Jerry Hastings sword-devel@crosswire.org
Sat, 02 Sep 2000 22:55:41 -0700

At 10:51 AM 9/2/2000 +0200, Nathan wrote:
>On 29th August 2000, Joe wrote:
> >DistinctPassage - a simple list of verses.
> >RangedPassage - stores a list of verse pairs (start and end)
> >BitwisePassage - stores a 31k long bitmap. One bit per verse
>I did some quick tests this morning on the 3 options.
>The bitmaps have fixed size (3888 bytes)
>The first 2 options depend on how many times the word occurs
>in the Bible.

Here are three more methods to try.  Consider the bit map divided into 
records, of say 32, 16, or 8 bits each.

1) Record a list of non-zero bit map records for a word. The list would 
have 6 byte records of two fields. One to store a 32 bit record from the 
bit map and  the other, an integer to store the bit map record 
number.  This may be good for words like "Micaiah" which is in 18 verses, 
but only two chapters.
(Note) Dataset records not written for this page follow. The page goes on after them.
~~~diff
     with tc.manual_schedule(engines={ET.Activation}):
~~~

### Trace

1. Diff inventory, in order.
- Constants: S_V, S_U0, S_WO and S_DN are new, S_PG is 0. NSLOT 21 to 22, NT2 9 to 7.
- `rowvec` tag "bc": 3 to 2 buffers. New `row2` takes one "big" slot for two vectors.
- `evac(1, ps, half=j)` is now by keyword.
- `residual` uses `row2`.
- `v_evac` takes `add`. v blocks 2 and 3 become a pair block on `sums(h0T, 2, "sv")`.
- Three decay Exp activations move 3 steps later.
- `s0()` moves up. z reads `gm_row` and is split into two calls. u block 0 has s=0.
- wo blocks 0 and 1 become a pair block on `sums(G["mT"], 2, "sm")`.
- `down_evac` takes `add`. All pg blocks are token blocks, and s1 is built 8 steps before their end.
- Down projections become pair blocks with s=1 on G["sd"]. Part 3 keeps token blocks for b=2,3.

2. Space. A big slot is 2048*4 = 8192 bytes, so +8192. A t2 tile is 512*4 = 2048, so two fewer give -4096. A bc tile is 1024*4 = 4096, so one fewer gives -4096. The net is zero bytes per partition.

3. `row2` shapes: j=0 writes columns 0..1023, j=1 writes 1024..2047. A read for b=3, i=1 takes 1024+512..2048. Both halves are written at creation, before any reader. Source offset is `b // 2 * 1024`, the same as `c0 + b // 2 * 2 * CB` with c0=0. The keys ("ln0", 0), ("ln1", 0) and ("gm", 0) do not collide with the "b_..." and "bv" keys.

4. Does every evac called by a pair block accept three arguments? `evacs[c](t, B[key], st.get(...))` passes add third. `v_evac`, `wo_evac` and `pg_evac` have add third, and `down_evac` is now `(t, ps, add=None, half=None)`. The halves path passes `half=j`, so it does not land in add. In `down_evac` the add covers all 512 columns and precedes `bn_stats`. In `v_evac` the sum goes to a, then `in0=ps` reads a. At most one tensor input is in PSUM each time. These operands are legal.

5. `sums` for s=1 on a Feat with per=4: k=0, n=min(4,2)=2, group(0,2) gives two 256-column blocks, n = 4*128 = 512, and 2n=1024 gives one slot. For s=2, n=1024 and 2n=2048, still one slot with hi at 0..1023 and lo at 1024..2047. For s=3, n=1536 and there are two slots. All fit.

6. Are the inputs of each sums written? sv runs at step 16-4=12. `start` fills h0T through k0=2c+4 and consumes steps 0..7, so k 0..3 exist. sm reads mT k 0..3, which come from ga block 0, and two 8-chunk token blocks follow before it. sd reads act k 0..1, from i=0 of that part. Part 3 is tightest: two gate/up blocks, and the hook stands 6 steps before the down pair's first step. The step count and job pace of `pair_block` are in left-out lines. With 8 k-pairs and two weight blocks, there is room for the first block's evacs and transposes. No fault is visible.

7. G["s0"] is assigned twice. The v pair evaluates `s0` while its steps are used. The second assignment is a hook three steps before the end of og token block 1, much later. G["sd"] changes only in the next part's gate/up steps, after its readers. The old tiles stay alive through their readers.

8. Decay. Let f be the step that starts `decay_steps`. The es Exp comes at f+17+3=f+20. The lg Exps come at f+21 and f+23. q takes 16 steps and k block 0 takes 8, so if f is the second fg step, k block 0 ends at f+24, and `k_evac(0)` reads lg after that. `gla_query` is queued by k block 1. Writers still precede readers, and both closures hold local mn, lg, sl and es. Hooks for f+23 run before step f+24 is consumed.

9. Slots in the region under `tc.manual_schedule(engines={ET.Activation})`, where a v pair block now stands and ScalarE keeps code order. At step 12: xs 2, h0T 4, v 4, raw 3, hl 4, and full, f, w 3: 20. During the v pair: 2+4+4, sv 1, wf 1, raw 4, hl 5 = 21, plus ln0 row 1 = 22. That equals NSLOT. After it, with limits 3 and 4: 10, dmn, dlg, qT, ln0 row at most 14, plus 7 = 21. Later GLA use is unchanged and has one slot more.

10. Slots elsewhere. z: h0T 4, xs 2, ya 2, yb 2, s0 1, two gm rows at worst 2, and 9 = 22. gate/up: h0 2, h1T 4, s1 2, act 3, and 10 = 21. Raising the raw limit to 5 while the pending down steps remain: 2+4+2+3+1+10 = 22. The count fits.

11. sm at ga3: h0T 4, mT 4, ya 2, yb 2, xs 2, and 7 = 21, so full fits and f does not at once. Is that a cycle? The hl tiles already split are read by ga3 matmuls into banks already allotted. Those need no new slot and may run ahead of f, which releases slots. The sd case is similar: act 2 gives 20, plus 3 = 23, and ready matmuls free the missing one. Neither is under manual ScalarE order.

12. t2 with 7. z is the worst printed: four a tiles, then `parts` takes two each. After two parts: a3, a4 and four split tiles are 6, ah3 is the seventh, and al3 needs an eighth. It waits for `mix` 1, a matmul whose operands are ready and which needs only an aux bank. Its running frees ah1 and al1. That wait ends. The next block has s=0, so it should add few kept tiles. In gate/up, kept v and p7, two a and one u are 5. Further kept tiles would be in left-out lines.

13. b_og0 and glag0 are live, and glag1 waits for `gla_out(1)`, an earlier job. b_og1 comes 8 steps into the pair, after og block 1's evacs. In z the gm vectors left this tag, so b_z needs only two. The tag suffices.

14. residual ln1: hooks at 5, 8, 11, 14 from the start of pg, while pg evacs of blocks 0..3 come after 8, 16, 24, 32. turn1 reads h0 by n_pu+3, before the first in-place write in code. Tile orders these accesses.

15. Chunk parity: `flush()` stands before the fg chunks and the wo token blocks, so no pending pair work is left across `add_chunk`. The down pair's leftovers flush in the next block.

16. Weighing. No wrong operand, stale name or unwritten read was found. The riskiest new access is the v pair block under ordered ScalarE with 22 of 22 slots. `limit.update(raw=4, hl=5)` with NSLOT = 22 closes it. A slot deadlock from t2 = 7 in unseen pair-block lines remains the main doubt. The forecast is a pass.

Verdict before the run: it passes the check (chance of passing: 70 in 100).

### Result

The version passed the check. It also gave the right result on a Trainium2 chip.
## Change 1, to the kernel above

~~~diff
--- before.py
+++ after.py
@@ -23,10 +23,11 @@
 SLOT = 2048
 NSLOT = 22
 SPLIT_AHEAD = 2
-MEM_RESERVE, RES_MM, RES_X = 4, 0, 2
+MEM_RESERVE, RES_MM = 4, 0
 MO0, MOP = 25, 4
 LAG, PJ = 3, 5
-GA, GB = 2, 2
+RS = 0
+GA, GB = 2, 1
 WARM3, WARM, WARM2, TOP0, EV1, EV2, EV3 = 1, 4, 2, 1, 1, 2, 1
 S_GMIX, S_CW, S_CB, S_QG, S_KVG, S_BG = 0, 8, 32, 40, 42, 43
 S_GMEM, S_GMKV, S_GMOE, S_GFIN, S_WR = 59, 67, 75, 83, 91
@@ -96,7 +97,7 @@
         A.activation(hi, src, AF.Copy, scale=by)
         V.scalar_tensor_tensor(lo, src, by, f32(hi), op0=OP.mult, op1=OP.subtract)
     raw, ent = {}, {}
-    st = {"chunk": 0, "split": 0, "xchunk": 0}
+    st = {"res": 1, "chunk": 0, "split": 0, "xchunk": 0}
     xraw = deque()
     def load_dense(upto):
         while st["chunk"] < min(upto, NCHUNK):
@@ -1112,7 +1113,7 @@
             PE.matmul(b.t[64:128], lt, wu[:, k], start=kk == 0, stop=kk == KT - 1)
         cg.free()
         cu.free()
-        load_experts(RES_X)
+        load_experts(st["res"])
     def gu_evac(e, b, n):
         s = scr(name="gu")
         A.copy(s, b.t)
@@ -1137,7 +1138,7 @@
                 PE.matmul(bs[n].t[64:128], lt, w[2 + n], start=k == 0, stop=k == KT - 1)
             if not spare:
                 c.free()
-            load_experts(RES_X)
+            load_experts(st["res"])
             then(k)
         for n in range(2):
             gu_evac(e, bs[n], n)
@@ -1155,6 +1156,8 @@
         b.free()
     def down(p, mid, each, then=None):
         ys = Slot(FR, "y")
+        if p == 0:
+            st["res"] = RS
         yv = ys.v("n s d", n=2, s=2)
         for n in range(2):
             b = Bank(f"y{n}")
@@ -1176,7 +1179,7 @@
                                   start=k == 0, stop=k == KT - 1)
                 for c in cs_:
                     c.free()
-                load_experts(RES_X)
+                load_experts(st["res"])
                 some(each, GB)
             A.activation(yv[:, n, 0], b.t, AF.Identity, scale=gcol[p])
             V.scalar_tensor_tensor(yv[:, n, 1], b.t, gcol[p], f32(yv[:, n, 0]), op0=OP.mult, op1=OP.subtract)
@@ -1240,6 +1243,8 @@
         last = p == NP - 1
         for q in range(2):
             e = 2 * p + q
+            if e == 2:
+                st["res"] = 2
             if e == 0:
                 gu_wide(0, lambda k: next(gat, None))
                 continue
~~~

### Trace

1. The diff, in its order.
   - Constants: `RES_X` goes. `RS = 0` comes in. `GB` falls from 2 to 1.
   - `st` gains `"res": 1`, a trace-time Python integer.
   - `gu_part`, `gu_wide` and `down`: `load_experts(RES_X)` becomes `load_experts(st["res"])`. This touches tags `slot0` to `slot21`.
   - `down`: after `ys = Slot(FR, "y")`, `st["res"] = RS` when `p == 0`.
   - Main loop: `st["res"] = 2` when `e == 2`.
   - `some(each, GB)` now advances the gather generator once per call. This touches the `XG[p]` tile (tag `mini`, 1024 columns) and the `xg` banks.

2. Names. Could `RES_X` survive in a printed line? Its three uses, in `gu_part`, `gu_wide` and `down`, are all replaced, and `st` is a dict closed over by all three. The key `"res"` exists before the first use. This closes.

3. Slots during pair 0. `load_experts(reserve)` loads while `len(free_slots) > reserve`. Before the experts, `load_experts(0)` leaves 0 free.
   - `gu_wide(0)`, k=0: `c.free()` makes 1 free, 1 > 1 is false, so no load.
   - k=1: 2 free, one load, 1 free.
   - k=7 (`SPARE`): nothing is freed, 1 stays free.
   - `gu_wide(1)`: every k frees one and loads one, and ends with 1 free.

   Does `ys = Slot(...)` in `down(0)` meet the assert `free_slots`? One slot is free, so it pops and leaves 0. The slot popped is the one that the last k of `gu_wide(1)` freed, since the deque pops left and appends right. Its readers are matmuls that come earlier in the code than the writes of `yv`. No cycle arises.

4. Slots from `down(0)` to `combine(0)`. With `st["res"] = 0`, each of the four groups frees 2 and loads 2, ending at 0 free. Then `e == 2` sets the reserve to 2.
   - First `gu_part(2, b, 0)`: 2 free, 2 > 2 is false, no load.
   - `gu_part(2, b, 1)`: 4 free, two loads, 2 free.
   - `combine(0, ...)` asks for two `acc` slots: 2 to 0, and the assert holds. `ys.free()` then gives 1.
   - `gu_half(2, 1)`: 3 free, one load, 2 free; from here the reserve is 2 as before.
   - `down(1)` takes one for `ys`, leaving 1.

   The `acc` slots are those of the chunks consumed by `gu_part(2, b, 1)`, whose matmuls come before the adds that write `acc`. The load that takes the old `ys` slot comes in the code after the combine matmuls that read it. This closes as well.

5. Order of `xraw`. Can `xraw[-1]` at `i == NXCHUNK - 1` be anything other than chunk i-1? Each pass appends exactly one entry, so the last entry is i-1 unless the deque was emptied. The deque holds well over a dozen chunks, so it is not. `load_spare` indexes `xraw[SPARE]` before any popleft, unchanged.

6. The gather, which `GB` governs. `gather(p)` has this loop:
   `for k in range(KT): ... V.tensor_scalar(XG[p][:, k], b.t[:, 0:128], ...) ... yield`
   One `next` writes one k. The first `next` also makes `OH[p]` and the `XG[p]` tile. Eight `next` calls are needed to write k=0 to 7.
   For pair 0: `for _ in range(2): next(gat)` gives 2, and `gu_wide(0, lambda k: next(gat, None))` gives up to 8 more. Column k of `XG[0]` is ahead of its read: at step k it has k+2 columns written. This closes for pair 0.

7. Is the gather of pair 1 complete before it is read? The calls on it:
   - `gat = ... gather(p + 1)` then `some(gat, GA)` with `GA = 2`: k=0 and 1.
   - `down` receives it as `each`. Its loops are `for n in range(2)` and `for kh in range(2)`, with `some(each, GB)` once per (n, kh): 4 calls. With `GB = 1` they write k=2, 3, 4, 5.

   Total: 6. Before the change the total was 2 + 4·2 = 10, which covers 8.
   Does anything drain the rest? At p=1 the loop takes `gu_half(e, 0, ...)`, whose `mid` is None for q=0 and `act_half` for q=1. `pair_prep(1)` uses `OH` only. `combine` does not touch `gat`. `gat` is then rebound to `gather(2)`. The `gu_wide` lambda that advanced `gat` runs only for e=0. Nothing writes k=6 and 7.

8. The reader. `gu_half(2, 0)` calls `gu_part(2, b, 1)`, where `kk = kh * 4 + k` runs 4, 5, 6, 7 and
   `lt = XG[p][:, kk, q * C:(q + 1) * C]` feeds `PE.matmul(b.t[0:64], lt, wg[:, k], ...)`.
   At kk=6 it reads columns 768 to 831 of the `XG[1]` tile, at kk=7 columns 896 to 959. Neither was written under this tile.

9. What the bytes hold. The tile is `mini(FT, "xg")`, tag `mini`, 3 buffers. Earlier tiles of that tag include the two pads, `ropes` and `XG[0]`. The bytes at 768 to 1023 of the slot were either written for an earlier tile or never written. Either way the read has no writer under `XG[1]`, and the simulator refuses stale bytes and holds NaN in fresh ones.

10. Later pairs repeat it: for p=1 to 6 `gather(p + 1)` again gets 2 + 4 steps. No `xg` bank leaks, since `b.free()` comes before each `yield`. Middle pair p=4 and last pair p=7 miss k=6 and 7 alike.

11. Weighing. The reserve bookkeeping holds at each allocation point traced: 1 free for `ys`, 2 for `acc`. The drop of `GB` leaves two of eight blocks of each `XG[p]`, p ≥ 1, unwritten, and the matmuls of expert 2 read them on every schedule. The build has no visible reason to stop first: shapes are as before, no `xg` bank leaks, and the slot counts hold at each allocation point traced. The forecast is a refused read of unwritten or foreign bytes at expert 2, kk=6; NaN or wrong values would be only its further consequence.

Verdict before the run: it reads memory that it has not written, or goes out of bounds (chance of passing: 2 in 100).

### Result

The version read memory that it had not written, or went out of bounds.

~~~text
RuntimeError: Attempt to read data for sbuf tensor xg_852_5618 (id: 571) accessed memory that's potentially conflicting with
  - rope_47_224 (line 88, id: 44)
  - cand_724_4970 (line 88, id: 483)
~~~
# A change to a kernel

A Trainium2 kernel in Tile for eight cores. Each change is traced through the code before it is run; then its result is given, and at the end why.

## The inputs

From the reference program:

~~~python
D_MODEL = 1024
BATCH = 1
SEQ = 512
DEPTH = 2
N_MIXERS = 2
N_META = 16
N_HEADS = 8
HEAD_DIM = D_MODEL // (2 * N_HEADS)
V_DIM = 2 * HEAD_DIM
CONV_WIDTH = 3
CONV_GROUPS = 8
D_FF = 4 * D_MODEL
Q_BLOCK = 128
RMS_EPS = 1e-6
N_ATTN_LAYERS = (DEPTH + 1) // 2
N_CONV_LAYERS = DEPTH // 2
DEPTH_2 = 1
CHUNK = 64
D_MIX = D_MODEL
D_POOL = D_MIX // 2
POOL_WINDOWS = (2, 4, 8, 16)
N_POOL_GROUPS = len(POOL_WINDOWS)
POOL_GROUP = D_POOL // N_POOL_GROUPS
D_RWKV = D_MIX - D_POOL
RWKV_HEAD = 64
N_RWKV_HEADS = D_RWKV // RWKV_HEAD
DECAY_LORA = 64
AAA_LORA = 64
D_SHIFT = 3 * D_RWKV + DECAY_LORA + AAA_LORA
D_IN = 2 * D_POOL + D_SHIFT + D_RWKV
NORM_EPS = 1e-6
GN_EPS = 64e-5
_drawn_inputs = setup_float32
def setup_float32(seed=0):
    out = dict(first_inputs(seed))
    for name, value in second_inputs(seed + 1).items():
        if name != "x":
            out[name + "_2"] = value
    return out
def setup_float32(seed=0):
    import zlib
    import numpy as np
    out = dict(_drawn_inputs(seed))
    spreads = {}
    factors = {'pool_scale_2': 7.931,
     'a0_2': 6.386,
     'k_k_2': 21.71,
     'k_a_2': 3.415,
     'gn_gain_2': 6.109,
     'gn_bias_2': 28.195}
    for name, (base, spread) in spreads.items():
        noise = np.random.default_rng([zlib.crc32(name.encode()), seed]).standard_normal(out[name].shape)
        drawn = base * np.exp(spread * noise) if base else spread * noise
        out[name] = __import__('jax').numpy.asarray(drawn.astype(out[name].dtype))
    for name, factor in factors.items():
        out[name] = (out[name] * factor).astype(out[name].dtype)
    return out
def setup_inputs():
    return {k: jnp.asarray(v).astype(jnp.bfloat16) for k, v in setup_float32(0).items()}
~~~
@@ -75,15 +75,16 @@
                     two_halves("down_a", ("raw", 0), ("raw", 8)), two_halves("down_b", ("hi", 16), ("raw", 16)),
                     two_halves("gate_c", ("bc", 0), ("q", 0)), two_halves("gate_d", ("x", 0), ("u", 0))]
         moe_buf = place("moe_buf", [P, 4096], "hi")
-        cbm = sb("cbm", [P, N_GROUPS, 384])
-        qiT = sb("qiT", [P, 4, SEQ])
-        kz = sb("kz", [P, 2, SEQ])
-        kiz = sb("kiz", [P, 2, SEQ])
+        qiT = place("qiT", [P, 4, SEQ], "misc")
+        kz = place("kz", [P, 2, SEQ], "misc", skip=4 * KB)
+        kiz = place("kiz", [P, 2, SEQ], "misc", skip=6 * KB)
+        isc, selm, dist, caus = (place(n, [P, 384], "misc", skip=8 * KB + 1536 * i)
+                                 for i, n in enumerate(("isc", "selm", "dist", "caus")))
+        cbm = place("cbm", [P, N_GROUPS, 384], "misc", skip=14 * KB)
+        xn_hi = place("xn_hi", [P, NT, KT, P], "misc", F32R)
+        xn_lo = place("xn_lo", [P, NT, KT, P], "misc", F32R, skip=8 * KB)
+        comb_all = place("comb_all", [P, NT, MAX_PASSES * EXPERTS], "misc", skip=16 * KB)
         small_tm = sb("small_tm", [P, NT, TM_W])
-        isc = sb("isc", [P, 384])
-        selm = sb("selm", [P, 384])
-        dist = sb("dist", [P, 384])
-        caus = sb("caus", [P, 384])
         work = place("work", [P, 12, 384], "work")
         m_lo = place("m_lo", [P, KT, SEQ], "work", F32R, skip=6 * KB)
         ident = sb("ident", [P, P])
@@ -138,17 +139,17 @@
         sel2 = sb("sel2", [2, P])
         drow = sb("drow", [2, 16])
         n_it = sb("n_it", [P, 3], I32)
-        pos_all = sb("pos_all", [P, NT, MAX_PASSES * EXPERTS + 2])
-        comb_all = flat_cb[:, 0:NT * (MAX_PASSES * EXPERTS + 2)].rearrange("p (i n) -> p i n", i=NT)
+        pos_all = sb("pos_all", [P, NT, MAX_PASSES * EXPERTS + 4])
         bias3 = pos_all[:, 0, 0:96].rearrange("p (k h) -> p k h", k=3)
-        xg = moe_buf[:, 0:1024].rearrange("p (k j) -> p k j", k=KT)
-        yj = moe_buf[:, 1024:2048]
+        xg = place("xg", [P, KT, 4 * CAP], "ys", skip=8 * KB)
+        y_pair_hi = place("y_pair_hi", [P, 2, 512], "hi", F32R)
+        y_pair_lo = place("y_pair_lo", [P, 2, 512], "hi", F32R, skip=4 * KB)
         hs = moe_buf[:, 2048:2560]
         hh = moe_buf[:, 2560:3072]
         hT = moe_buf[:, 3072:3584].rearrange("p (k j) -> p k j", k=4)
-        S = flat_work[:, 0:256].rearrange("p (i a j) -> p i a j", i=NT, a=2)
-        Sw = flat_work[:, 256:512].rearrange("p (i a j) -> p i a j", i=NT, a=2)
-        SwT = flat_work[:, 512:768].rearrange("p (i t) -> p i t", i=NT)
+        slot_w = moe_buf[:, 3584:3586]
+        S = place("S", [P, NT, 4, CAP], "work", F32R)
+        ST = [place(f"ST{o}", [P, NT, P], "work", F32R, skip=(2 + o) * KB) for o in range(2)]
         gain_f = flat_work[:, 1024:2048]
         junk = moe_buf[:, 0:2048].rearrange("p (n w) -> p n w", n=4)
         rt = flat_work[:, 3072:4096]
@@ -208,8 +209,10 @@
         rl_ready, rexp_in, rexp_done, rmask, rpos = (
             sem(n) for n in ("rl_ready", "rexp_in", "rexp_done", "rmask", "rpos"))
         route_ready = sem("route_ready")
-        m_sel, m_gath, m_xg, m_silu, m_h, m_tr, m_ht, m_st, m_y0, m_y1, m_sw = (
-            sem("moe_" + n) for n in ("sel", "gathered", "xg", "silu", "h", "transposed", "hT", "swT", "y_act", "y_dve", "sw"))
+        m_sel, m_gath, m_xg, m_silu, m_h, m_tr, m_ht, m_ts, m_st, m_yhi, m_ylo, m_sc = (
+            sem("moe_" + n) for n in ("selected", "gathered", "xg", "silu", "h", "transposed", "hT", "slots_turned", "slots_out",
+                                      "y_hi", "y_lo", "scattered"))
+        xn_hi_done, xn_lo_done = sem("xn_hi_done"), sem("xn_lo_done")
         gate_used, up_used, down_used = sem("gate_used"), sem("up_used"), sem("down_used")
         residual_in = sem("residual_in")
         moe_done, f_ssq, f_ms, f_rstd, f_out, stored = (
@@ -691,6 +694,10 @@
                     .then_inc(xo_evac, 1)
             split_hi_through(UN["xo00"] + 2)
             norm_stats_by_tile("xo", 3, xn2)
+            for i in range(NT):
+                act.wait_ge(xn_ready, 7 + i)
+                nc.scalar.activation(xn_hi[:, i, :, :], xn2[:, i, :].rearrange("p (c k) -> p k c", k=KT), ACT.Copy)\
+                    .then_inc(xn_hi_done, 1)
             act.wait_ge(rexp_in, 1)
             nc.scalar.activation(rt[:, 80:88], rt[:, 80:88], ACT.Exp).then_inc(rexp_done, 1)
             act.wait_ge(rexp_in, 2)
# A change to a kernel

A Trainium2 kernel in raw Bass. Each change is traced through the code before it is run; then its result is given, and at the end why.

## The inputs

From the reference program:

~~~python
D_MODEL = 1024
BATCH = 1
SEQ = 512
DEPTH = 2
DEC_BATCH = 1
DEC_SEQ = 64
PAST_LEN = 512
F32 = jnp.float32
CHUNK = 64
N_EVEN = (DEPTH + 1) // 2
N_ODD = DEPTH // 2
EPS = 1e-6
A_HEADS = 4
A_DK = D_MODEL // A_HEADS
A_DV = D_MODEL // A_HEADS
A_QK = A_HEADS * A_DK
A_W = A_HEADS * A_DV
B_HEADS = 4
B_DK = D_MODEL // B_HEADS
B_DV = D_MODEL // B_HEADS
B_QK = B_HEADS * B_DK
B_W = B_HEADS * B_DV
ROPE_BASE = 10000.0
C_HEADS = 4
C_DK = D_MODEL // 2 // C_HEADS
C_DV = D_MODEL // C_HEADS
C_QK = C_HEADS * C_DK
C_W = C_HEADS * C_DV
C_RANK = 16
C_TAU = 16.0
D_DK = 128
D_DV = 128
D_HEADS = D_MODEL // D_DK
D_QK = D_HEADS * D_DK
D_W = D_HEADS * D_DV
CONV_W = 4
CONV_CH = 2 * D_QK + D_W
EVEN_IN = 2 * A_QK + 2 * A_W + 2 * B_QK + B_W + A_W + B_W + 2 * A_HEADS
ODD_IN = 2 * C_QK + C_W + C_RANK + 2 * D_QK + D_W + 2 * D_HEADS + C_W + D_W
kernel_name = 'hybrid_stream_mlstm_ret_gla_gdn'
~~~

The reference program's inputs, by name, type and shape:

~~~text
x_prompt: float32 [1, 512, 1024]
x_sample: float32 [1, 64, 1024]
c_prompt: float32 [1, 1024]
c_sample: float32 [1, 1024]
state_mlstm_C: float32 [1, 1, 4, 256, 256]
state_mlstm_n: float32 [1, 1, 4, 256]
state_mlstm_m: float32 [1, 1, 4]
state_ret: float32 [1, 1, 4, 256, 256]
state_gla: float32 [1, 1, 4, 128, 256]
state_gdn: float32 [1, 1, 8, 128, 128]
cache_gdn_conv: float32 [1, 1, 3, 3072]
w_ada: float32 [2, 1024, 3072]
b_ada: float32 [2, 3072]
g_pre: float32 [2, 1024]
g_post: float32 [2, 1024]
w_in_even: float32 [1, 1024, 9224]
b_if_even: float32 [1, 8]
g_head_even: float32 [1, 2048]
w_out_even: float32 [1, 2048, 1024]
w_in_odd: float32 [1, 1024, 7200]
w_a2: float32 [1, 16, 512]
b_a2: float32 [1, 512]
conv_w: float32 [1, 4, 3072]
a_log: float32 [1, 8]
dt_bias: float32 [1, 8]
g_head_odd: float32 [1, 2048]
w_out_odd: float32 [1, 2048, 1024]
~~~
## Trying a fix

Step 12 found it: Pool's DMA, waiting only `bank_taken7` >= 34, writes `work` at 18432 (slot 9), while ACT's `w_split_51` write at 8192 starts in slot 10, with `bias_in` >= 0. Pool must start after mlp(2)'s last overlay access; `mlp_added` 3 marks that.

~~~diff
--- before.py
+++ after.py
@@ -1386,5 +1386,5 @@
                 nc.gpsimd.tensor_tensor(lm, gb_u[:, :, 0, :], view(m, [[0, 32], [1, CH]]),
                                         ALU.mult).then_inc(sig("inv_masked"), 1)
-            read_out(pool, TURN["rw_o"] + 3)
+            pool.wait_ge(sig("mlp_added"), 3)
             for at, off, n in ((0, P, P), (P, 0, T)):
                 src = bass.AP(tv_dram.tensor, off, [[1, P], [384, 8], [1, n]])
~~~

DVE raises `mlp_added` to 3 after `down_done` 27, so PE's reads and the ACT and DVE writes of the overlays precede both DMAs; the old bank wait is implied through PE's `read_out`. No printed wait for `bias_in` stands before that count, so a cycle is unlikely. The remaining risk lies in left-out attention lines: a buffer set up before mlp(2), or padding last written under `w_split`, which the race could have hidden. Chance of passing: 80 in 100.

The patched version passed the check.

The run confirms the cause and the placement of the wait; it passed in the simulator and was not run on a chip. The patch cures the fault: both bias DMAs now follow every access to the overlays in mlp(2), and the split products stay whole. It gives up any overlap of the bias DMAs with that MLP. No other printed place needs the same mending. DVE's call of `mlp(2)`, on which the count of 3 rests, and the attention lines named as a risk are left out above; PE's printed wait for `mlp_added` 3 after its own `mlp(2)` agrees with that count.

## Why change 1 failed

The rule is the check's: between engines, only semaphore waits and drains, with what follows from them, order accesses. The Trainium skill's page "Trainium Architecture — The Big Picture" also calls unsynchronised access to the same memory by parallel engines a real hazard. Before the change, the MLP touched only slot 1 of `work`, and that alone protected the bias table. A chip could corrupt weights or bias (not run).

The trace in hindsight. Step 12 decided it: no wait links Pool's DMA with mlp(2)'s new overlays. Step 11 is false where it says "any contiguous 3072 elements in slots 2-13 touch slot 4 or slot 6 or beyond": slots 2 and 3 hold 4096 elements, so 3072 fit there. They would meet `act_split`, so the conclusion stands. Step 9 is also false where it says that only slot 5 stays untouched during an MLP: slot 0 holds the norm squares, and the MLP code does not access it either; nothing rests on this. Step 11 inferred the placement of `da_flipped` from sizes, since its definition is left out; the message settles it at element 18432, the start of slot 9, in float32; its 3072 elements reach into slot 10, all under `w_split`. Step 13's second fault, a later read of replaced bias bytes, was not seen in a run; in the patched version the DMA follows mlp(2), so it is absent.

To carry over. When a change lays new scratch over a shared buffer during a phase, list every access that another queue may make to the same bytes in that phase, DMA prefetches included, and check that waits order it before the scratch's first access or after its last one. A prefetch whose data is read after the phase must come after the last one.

Depending on where the record boundaries fall this 
may reduce to a two record list.

2)  Similar to 1, but instead of the second field being a record number, 
the second record indicates a number of blank  records following the 
non-zero record. Sort of a RLE compression. This second field could be 8 
or16 bits for all records in the list depending on the largest break 
between verses with the word.

3) Split the bit map into bytes. If the first byte is non-zero, count the 
number of bytes to the first zero byte, but not more than 128 bytes. Add 
128 to the count and save as the first byte of a file, followed by the 
counted non-zero bytes. If the first byte was zero, count the number of 
bytes until a non-zero byte, but not more than 128 bytes. Save the count as 
the first byte of a file, but do not save the zero bytes. Start again at 
the first byte after the bytes counted above and keep repeating. For some 
words, like "the", NOT the bit map first--flip 1s and 0s.

These methods should allow for quick rebuilding of the bit maps and for 
reproducing just a section of a bit map for ORing with another bit map.